On Thursday 07 January 2010 09:57:59 Kevin Grittner wrote:
> Ludwik Dylag <ldylag@gmail.com> wrote:
> > I would suggest:
> > 1. turn off autovacuum
> > 1a. ewentually tune db for better performace for this kind of
> > operation (cant not help here)
> > 2. restart database
> > 3. drop all indexes
> > 4. update
> > 5. vacuum full table
> > 6. create indexes
> > 7. turn on autovacuum
>
> I've only ever attempted something like that with a few tens of
> millions of rows.
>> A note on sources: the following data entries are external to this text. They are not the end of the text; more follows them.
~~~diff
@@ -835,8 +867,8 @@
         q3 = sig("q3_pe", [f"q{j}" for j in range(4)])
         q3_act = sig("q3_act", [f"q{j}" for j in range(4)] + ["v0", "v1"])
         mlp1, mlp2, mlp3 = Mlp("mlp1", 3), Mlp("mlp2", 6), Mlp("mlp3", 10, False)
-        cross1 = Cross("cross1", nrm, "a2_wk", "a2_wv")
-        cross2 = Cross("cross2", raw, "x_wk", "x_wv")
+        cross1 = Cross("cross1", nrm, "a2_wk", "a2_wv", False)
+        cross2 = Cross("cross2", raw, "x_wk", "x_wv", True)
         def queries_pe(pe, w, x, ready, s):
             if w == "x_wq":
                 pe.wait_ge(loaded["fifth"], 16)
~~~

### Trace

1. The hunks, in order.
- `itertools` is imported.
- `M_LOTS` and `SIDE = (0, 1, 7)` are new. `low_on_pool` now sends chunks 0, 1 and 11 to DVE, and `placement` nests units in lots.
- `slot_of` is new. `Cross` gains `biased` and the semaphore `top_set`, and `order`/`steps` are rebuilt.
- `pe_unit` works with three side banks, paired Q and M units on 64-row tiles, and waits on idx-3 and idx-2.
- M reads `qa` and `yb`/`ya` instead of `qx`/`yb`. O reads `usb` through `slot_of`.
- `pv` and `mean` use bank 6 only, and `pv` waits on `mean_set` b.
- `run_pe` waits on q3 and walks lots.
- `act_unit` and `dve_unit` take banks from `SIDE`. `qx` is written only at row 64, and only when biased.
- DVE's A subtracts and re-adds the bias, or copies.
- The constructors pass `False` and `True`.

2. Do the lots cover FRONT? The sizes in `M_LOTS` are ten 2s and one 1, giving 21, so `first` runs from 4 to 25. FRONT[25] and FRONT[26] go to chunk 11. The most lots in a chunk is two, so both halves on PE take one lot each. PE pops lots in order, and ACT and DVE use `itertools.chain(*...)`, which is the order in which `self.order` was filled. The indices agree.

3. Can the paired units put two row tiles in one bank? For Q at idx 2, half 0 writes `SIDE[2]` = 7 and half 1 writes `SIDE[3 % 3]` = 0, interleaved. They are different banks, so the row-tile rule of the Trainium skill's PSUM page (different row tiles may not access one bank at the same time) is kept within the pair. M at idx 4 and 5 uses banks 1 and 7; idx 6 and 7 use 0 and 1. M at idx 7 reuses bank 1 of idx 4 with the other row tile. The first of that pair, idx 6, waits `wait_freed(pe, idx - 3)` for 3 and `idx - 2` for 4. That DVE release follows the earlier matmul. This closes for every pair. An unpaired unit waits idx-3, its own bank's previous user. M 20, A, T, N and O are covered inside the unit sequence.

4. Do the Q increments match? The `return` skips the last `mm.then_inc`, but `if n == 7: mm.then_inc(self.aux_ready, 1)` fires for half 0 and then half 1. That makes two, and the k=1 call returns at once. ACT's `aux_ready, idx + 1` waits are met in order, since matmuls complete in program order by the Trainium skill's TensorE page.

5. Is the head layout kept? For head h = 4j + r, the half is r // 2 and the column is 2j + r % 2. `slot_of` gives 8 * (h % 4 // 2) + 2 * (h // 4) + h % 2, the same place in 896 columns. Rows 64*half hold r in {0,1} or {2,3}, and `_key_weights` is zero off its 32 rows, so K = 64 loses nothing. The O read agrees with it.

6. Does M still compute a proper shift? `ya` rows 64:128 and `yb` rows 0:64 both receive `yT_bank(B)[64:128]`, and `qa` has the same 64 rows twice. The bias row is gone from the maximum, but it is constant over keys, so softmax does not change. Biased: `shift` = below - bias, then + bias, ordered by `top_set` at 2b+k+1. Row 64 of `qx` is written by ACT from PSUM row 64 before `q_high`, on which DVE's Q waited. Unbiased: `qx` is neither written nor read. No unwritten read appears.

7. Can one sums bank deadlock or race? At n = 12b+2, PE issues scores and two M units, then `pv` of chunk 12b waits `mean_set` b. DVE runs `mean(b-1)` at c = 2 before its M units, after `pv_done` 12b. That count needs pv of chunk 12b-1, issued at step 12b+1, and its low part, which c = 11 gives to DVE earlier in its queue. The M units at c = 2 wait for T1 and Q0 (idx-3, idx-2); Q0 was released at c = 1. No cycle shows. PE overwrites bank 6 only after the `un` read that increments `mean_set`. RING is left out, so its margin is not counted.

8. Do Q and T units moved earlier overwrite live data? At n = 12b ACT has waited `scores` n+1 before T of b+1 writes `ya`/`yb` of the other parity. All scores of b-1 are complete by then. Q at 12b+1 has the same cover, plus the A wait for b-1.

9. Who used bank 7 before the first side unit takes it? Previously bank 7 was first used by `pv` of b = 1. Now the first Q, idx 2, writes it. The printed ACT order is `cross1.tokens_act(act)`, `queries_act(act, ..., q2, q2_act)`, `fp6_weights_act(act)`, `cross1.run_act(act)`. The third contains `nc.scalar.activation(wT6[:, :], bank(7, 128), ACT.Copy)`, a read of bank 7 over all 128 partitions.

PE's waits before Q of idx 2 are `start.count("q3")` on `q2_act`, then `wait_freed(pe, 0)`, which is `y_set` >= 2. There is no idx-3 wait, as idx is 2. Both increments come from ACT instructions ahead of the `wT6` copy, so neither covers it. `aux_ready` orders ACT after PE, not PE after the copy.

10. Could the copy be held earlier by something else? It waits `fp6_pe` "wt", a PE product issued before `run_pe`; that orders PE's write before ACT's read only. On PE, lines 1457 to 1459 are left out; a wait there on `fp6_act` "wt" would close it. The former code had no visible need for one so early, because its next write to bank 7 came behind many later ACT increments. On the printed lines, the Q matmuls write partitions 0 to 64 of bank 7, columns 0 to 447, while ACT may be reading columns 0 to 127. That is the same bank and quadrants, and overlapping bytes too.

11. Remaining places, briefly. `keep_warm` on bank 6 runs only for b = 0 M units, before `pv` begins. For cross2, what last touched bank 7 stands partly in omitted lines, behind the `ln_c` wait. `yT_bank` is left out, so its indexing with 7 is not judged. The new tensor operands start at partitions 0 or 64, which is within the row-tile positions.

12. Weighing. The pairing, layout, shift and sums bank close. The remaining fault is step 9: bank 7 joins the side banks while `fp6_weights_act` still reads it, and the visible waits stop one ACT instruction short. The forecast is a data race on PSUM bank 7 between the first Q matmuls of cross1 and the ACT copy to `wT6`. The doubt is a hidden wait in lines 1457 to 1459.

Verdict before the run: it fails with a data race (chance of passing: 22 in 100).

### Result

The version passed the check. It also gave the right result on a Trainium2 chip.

I gave up on waiting for the VACUUM FULL step
> after a few days.
>
> I some scheduled down time is acceptable (with "some" kind of hard
> to estimate accurately) the best bet would be to add the column with
> the USING clause to fill in the value. (I think that would cause a
> table rewrite; if not, then add something to the ALTER TABLE which
> would.) My impression is that the OP would rather stretch out the
> implementation than to suffer down time, which can certainly be a
> valid call.
>
> If that is the goal, then the real question is whether there's a way
> to tune the incremental updates to speed that phase. Carlo, what
> version of PostgreSQL is this? Can you show us the results of an
> EXPLAIN ANALYZE for the run of one iteration of the UPDATE?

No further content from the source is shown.